Storage Option #3: Read-Only Public Index on IPFS
Within the current Kauri environment, a read-only public index would be uploaded to IPFS periodically, presumably by the Kauri team, the current maintainers of the Kauri network. This is easy enough to implement, as the index could be scheduled for upload nightly, every-other-night, or weekly.
By utilizing a public index on IPFS, users can still verify the consistency of the data served by the Kauri network. It’s also readily accessible via IPNS to anyone with the hash.
On IPFS, only one participant can publish the index under a static unique name. Consequently, this solution is not censorship resistant (as it is maintained solely by Kauri). A read-only public index on IPFS also suffers with regard to speed, as publishing to IPNS currently takes approximately two minutes.
The Ask of Users For Each Storage Option
Option #1: On-Chain Index = Cost
For on-chain articles, Kauri users trust and transact directly with the main chain and pay the associated gas costs. The primary ask to the user is the transaction cost. Once the index is written to the blockchain, it can be extended to any other dApp and any other user in the blockchain.
Option #2: Sidechain Index = Time & Effort
For sidechain articles, in the case of a Loom or POA Network sidechain implementation, users do not pay main chain storage costs but are heavily leaned upon and must be positioned to immediately request exit from the sidechain in the event of any malicious activity. Exits from the sidechain are not instantaneous as challenge periods exist.
Option #3 Read-Only Public Index on IPFS = Time & Effort & Less Decentralized
For an IPFS read-only index, users would need to verify the consistency of the data served by the Kauri middleware API against the public index.

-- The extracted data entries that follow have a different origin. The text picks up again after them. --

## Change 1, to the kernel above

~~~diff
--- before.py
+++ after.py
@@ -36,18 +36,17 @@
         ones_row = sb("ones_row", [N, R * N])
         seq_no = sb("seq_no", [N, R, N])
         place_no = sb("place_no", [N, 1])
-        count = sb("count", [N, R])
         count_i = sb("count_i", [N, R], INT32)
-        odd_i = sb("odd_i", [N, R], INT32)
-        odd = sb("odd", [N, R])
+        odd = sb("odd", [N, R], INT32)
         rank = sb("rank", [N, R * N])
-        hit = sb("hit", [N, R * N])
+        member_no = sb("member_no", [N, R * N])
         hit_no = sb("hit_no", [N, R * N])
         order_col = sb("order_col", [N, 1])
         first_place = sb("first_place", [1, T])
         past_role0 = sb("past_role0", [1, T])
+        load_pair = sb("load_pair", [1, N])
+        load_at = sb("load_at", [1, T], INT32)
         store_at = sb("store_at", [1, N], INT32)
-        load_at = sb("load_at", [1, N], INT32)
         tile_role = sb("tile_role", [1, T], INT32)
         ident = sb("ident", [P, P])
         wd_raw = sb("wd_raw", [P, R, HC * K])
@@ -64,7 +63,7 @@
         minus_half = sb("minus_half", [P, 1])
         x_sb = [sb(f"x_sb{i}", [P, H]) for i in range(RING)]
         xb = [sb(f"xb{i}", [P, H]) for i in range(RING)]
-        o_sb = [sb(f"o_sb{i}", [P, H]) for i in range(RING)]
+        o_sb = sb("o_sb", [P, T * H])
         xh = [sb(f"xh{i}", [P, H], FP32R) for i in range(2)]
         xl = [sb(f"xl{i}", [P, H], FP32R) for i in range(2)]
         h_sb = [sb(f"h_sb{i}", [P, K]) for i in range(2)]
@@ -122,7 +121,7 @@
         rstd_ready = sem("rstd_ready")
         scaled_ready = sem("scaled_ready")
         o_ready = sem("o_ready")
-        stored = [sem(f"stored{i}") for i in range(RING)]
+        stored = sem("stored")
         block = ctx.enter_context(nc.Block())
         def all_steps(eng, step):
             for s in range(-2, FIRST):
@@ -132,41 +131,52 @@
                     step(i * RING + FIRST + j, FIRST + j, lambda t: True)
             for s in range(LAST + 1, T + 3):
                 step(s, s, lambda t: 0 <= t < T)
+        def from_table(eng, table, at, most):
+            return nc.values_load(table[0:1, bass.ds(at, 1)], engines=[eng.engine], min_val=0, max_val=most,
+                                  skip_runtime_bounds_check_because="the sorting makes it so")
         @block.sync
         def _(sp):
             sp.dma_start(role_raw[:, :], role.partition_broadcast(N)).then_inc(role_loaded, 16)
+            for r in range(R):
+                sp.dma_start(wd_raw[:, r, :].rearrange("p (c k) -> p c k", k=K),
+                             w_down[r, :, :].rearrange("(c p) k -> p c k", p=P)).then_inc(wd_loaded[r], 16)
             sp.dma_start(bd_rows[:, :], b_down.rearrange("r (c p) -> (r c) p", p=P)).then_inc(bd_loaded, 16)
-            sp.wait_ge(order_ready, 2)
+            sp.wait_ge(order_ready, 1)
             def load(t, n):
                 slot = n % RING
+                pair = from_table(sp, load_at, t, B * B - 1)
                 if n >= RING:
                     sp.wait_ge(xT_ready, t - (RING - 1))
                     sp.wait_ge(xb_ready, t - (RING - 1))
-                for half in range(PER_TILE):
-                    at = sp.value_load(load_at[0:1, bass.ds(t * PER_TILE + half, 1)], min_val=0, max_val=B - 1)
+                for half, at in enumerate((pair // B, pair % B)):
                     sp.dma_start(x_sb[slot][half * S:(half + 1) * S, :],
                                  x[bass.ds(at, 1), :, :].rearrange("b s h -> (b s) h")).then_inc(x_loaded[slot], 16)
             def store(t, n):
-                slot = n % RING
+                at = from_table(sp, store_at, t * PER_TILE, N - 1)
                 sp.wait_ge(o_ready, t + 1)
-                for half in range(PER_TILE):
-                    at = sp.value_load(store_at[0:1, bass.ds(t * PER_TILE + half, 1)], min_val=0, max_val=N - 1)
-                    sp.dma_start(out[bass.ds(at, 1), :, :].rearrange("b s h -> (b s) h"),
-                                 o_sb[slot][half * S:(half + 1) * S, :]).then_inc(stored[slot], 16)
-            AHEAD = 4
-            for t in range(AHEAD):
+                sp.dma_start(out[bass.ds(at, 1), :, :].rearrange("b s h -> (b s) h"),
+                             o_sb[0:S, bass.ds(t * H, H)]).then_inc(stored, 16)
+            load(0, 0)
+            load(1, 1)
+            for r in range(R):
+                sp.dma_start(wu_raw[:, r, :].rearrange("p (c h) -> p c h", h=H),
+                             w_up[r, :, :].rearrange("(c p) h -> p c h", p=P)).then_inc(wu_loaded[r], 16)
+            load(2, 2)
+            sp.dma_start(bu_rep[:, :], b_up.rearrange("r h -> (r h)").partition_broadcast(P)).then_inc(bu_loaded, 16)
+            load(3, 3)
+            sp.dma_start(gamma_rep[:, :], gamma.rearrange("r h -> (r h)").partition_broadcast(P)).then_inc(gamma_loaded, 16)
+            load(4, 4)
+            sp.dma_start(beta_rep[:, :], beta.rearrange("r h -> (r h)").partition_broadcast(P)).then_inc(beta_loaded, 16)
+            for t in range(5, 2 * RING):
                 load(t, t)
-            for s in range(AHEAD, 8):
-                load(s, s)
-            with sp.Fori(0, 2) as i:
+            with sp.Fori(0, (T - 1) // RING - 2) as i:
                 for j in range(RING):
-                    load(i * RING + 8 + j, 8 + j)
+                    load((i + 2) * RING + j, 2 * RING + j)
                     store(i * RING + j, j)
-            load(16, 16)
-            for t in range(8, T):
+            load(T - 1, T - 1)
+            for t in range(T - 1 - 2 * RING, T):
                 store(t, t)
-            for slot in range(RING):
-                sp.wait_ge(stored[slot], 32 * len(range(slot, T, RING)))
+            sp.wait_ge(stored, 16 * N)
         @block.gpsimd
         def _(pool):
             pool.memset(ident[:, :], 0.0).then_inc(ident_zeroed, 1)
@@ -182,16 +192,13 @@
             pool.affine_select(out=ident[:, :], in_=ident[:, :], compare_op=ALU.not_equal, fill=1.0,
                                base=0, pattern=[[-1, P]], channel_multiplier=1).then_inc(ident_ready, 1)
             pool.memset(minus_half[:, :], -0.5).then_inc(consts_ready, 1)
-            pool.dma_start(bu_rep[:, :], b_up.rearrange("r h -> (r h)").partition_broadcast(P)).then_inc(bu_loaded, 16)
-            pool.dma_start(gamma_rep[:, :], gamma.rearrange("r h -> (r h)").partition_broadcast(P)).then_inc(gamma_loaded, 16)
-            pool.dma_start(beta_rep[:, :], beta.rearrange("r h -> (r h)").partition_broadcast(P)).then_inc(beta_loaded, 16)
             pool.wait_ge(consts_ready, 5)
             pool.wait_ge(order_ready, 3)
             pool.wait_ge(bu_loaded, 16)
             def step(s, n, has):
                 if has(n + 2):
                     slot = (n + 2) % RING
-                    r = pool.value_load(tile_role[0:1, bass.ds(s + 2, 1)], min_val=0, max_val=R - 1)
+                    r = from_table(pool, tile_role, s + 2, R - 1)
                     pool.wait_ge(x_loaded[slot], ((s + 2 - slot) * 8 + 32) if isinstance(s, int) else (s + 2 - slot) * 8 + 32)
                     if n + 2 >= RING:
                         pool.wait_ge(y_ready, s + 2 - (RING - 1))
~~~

In short, users will not be able to solely trust the main chain or the sidechain implementation with the expectation that the Kauri maintainers consistently and reliably publish the index in a timely manner.
Why Levying Storage Costs to the User is Wise
Option #1, an on-chain index, remains the most promising decentralized storage solution for Web3. The price paid by users ensures that the index is persistent on the main chain and that data is reliably extensible to any other dApp or any other user browsing the Ethereum blockchain. Sidechains, with a reliable implementation, offer some of the benefits of decentralization but introduce further complexity to the user, as data must be transferred from the main chain to the sidechain and the user must monitor the sidechain for malfeasance. A read-only public index on IPFS moves away from chain-related decentralization, instead distributing the index across IPFS nodes — a centralized environment in which only one participant under a static unique name can publish the index.
A secure, efficient, and elegant storage solution remains an ongoing challenge for the Ethereum ecosystem. The trilemma between security, decentralization, and scaling exists as much for handling transaction volume as for managing longer-form content. But between batching and sidechains, a number of compelling and decentralized storage options have emerged.
As developers test drive these Layer 2 solutions over the coming months — for both scaling and storage — the Kauri team looks forward to not just documenting their progress, but counting ourselves among the dApps who are also actively building these solutions for Web3.